During a highly technical conversation about the life expectance of old and new electrical transformers, MIDWEST was asked by the Consulting Team what the most common failure mode for outdoor oil filled power transformers was. The discussion involved 1000 kva to 10 Mva power distribution transformers typically found in the outdoor substations of manufacturing plants. We were discussing Failure Mode and Effects Analysis (FMEA) and its value for reliability optimization. The consultant was using military data for failure mode and frequency of occurrence. There was poor connectivity between that data and our world of big old oil transformers used by industry. It was even less appropriate to use historical military data on the new oil transformers used today to replace those old tubs. The whole thing was rather ridiculous as every one struggled to find legitimacy in the analysis. The solution came with a twist from a reliable and too often forgotten source.

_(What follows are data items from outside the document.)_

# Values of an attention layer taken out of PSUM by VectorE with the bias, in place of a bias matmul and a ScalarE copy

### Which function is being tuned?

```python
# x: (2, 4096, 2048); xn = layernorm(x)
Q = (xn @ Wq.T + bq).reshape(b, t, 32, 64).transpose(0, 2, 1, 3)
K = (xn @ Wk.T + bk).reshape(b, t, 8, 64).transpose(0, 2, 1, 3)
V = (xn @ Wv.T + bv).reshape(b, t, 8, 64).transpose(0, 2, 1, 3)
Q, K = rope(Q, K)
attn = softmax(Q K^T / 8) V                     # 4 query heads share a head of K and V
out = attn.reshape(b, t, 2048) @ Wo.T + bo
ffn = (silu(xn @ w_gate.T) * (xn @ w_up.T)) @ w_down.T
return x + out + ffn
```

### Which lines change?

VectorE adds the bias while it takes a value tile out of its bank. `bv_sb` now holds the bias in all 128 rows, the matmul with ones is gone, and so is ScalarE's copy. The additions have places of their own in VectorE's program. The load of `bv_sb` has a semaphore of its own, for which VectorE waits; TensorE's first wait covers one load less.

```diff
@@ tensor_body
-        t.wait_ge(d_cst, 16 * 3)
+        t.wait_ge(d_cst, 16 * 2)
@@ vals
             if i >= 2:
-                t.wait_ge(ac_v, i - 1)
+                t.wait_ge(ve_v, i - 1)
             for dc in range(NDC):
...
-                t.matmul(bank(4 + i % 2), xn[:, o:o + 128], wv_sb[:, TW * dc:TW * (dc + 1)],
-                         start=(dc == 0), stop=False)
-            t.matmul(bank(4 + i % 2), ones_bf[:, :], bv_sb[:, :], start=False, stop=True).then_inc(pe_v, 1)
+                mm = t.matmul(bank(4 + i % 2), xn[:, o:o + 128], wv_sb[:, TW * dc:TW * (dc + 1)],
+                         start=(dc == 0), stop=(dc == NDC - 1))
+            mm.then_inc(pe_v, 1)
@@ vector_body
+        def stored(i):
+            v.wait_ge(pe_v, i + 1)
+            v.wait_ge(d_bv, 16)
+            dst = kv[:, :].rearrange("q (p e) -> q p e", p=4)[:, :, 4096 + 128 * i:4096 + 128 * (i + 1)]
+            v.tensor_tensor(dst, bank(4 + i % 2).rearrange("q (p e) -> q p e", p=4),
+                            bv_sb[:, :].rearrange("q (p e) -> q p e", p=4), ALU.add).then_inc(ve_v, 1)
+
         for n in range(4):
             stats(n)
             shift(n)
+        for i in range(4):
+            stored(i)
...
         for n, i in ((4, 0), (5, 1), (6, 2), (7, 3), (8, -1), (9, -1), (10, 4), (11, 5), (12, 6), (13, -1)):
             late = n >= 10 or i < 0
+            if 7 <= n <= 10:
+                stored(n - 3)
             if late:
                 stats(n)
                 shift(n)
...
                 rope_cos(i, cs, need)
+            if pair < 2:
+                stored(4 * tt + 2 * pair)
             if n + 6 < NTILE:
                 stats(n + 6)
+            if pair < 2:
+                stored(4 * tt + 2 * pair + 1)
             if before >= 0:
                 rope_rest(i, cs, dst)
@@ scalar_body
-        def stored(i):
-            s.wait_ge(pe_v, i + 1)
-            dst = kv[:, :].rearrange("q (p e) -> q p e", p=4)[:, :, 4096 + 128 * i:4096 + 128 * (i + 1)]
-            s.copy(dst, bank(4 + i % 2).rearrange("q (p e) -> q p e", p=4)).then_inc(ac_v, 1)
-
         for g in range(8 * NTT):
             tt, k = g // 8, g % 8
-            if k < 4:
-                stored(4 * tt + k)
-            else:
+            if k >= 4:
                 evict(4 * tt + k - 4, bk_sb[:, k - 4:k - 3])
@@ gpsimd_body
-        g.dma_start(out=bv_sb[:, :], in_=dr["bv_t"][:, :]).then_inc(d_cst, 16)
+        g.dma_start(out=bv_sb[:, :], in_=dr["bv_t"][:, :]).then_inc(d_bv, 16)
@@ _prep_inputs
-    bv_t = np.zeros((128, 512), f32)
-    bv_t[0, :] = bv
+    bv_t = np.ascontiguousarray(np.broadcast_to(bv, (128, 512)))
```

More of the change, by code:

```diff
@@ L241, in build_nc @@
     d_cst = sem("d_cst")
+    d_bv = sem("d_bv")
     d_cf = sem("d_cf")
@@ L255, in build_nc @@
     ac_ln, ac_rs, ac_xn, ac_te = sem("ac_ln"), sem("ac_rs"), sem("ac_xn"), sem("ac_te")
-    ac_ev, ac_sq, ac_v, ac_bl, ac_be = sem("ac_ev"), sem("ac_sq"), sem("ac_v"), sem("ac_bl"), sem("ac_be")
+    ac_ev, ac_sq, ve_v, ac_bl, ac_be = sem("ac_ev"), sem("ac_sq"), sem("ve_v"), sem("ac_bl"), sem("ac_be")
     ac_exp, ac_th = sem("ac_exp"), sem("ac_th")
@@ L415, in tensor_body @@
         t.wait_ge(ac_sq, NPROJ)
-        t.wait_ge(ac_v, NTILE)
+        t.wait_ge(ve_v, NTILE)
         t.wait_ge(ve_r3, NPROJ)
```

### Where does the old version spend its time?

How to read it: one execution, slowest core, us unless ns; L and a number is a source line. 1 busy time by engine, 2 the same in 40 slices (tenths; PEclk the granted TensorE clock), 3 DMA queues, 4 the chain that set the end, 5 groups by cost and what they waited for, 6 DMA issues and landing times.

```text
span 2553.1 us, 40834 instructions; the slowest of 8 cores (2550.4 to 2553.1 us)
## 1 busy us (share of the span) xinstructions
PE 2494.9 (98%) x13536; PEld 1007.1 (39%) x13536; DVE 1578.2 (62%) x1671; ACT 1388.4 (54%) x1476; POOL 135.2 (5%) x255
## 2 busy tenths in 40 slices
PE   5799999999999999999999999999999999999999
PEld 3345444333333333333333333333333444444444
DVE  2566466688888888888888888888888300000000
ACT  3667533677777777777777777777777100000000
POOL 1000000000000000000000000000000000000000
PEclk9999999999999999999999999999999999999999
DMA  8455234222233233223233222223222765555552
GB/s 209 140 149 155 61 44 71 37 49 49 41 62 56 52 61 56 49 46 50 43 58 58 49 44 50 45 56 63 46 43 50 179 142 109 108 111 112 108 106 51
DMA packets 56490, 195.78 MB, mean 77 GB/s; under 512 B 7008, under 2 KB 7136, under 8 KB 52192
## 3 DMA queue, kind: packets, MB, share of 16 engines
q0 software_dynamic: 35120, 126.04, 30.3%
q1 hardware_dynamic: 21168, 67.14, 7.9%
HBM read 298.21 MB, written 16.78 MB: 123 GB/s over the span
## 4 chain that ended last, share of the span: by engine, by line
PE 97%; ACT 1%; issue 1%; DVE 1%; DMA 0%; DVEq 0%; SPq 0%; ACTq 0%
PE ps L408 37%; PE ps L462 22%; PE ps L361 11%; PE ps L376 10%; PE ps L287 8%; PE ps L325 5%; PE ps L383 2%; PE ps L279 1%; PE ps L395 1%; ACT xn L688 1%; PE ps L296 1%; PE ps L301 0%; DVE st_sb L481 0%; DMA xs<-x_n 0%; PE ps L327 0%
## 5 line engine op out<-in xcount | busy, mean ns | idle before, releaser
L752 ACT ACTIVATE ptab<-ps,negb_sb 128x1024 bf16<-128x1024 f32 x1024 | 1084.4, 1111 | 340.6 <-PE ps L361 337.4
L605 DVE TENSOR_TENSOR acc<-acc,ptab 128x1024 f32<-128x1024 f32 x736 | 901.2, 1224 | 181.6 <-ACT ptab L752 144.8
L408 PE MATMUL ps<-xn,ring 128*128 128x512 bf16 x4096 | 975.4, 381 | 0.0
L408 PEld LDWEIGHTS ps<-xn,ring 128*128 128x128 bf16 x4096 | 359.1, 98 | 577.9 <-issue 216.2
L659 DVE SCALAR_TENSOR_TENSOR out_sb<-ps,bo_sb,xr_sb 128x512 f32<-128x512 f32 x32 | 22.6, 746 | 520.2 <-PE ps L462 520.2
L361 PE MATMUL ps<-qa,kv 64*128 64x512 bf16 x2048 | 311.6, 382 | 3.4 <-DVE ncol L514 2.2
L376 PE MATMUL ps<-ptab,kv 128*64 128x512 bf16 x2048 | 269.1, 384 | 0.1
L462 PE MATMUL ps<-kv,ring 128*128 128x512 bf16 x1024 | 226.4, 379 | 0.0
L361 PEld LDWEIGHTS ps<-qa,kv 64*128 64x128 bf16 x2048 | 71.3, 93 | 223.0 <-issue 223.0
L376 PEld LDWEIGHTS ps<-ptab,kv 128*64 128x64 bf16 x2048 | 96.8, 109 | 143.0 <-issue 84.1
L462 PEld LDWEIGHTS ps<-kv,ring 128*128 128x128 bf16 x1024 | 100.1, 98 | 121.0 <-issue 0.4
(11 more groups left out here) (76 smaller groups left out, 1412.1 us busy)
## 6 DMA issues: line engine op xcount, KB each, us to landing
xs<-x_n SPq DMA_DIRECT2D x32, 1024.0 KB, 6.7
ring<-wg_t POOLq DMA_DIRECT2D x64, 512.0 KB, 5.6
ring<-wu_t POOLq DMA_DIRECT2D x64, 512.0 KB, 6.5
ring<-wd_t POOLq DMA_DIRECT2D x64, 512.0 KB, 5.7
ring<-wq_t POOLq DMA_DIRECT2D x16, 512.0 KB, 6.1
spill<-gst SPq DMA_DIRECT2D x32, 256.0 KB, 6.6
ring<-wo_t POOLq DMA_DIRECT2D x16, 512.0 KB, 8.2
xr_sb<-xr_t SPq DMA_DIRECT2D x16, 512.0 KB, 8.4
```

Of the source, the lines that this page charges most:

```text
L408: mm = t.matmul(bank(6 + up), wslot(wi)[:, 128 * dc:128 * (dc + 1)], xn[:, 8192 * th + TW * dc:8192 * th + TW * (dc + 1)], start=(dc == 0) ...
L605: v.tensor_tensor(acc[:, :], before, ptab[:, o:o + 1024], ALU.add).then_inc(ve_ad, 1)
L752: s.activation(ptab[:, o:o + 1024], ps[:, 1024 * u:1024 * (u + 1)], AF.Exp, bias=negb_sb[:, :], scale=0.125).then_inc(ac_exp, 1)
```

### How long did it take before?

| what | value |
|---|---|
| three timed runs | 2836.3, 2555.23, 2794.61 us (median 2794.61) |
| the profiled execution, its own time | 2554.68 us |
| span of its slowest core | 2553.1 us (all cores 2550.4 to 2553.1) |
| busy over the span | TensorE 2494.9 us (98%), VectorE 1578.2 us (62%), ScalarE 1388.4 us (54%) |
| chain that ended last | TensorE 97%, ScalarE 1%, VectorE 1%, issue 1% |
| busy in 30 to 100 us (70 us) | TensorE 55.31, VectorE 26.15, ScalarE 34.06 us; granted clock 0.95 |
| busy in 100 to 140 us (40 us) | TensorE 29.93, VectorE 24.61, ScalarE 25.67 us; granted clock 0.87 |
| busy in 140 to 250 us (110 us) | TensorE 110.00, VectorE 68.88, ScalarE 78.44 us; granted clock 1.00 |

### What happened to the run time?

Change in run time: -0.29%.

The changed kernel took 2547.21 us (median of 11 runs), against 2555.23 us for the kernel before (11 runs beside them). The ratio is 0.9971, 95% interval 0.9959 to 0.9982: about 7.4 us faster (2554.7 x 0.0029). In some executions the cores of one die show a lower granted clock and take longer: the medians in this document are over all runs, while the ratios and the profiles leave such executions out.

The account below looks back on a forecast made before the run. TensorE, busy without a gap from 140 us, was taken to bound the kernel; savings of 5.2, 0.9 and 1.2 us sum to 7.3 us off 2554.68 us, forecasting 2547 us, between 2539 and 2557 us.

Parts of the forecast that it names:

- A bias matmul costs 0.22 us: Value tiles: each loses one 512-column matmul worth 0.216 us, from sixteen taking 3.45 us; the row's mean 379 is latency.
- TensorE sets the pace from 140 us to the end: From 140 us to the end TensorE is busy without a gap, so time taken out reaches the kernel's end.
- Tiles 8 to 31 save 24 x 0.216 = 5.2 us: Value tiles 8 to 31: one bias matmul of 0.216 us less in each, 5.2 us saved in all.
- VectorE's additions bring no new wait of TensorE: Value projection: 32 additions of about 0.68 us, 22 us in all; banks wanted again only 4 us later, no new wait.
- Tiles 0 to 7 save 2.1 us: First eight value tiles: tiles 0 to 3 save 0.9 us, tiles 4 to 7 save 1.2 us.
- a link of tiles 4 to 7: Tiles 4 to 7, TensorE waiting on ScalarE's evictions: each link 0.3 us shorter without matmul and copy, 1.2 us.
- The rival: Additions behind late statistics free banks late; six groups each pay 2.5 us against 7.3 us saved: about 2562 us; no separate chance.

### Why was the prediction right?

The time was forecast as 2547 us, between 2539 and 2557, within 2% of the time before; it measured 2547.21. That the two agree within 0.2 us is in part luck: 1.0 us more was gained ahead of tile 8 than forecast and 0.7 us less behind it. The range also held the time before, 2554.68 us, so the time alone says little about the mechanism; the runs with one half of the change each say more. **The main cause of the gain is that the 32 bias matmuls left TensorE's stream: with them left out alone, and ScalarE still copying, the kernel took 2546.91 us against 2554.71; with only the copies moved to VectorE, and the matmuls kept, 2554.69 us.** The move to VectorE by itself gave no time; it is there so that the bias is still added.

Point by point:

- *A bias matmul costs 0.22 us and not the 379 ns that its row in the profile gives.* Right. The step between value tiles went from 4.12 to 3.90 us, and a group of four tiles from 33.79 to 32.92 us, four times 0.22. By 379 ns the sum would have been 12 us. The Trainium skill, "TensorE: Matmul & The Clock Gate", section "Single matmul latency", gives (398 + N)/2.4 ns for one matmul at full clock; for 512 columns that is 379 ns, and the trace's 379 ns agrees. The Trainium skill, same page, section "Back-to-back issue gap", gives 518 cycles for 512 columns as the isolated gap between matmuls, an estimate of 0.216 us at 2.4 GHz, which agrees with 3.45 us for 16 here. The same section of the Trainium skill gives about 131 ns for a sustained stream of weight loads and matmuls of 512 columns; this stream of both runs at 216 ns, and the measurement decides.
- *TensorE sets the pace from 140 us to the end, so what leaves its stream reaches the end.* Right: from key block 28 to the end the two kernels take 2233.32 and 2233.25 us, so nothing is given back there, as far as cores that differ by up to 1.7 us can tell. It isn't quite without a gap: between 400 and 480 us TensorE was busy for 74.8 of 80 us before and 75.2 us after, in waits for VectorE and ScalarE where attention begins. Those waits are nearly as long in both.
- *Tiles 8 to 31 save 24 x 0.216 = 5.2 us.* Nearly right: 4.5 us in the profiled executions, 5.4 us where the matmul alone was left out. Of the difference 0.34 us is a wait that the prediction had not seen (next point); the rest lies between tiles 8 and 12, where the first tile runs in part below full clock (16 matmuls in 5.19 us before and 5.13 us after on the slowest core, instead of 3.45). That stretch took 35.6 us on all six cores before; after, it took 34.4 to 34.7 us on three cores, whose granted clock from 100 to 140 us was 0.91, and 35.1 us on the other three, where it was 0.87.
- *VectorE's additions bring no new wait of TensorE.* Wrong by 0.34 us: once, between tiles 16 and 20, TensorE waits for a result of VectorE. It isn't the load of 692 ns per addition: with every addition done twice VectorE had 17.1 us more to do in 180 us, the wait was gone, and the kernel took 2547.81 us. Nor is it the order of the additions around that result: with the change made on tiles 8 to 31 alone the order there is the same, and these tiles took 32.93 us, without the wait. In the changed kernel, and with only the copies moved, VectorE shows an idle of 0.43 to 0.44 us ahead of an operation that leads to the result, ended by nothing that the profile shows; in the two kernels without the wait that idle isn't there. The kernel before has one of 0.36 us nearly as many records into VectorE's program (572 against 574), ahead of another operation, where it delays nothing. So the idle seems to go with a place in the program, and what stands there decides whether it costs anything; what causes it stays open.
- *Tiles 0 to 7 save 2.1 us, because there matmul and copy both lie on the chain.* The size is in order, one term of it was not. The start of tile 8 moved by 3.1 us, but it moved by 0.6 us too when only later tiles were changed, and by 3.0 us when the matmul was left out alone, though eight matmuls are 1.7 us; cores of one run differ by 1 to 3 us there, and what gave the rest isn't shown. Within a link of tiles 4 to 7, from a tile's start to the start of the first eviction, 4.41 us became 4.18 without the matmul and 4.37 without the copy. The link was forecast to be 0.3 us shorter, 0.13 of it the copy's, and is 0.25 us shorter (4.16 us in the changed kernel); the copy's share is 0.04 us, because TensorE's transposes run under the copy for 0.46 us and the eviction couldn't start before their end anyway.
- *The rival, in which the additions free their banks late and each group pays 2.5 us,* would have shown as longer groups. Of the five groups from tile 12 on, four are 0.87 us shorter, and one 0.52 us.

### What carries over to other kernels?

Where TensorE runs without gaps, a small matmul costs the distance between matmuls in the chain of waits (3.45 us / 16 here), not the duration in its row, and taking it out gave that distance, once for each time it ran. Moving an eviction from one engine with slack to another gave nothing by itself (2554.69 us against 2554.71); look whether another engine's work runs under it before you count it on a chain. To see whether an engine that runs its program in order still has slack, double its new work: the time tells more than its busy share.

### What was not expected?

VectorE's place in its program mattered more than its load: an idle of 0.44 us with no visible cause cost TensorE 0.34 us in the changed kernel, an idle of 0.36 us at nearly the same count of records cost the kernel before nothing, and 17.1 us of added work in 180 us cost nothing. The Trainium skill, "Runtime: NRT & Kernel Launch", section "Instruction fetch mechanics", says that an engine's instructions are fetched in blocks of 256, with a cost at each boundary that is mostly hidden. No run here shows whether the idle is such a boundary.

MIDWEST’s senior field service technicians and service engineers were asked what the most common failure mode was, based on their experience, experience that exceeded 100 years. Their one word answer was, “Raccoons.” After the technical minds recovered and realized the answer was more than just a little jab and a lot hilarious, they realized it was true. So now they asked what should be done to lower the probability of this critical failure mode. The answer, “No raccoons.” Problem solved.
MIDWEST performed an Infrared Scan of the electrical system for a new customer. They had two old outdoor oil filled transformers with load tap changers that had not been used in some time. So when we scanned these old transformers, we made certain we scanned the load tap changer compartments. Each tap changer was dangerously over heating. The electrician with us wondered why, since they hadn’t operated the tap changers in 20 years. But tap changer contacts can cause coking, especially if they are not operated. Later, during a scheduled maintenance outage, MIDWEST found both load tap changer compartments completely coked, full of black sludge. The sludge had to be removed by hand, like scooping out sticky black mud. Since they would never use the transformer tap changers again, MIDWEST removed the entire interior operating mechanisms and bussed the terminals. The old transformers were very lucky the tap changers didn’t fault. If they had, it would not have been cost effective to repair them. It was just a matter of time before a catastrophic fault in a tap changer would have cost them a transformer. We have seen this problem before in old transformers. In this case, certain failure was avoided, and they reused the transformer after the repair. Infrared Scanning is very important, even on old, obsolete transformers and switchgear.